Trois dates baptismales inscrivent 1958, dans le marbre, en chiffres d’or, les moments forts de la naissance de la République de Guinée.

Il y a d’abord le 25 août 1958. Ce jour, le Général Charles de Gaulle, en campagne référendaire en faveur de la Constitution de la 5è République et Sékou Touré, président du Conseil du Gouvernement de la colonie de la Guinée, échangent deux diatribes, mémorables à l’Assemblée territoriale. « Nous préférons la liberté dans la pauvreté à la richesse dans l’esclavage », lance Sékou Touré à la face de de Gaulle qui, à son tour, lui assène : « On a parlé d’indépendance. Je dis ici, plus haut encore qu’ailleurs que l’indépendance est à la disposition de la Guinée. Elle peut la prendre, elle peut la prendre le 28 septembre en disant non à la proposition qui lui est faite. Et dans ce cas, je garantis que la métropole n’y fera pas d’obstacle. Des conséquences, elle en tirera, mais d’obstacle, elle n’en fera pas.

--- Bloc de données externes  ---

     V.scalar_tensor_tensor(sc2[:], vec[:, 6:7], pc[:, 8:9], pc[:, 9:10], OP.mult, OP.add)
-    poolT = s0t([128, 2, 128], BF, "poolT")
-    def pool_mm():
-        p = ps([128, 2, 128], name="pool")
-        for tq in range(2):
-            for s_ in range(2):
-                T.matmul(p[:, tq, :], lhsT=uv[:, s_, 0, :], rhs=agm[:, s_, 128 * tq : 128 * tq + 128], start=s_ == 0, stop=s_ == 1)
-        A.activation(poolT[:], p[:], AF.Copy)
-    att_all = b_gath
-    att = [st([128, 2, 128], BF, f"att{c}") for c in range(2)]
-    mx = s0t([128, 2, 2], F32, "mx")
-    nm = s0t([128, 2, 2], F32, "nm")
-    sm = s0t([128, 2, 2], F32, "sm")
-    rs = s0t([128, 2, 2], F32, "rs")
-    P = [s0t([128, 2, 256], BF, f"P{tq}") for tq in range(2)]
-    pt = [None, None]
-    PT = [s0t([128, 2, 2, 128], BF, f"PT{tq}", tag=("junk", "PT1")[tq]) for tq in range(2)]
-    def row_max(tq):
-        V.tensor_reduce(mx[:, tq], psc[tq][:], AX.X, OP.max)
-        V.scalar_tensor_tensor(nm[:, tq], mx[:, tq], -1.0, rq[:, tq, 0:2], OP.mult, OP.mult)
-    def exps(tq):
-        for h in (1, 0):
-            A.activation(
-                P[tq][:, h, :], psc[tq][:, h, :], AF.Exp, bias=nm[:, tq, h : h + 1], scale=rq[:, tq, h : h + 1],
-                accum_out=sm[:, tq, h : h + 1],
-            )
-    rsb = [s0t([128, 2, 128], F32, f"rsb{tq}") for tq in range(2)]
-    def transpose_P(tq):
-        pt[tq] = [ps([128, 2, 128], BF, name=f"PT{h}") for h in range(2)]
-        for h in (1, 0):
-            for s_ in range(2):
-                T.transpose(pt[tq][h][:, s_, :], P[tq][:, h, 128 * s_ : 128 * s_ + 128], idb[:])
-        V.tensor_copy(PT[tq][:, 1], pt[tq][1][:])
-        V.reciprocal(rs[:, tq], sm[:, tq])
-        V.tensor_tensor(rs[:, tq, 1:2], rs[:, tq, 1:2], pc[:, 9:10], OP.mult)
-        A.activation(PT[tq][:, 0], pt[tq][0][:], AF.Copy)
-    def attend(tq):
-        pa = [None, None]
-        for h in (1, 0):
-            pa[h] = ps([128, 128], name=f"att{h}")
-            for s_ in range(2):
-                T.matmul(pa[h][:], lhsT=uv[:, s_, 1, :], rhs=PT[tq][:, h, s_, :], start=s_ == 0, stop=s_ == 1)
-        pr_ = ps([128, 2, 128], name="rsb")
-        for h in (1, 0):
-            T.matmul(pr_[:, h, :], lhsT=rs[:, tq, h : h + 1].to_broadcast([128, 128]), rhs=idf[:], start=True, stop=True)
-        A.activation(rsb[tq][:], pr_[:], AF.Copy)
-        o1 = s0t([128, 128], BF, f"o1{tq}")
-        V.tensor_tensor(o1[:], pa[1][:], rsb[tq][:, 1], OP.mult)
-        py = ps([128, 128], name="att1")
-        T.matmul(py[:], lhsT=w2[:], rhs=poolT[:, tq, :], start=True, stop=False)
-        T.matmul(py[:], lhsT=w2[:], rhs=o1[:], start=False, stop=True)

Et votre territoire pourra comme il voudra et dans les conditions qu’il voudra, suivre la route qu’il voudra. » Et voilà l’indépendance adjugée !

Ensuite, il y a le 28 septembre. Ce jour, si les métropolitaines étaient convoqués aux urnes pour approuver ou rejeter la Constitution de la 5è République, les ressortissants des colonies étaient invités à adhérer à la Communauté franco-africaine qui leur était proposé ou à la rejeter. Depuis le 25 août, de Gaulle et la France savaient que les carottes étaient cuites, en Guinée. C’est massivement que les Guinéens avaient rejeté le projet de Communauté franco-africaine, alors que les onze autres colonies françaises d’Afrique de l’Ouest et du Centre y adhéraient. Il y a un point sur lequel, on n’insiste pas assez. Ce succès était celui de tous les Guinéens, car du mois de juillet au vote, tous les partis (PDG, PRA, BAG) avaient choisi l’option de l’indépendance. La Guinée échappa à la mésaventure du Niger où le parti Sawaba de Djibo Bakary avait échoué face à la section territoriale du RDA d’Amani Diori, soutenu par la France.

Enfin, le 2 octobre, proclamation de l’indépendance de la Guinée. Il n’est pas superflu de noter qu’à l’époque, les facteurs qui retardent aujourd’hui les résultats de l’opération électorale, n’avaient pas encore cours. Les résultats du scrutin du 28 septembre étaient disponibles 3 jours plus tard. Ce qui permet à Sékou Touré, en sa qualité de Président du Conseil de Gouvernement issu de la Loi Cadre (ou Loi Gaston Deffere) de proclamer, dans la matinée du jeudi 2 octobre, l’indépendance de la Guinée, devant l’Assemblée territoriale, qui sera érigée en Assemblée nationale constituante, dont les membres deviennent automatiquement des députés. Et naquit la République de Guinée dont Sékou Touré en devint le premier président.

Le 25 août, le 28 septembre, le 2 octobre ont ainsi clos le processus de décolonisation de la Guinée et ouvert une ère d’incertitude.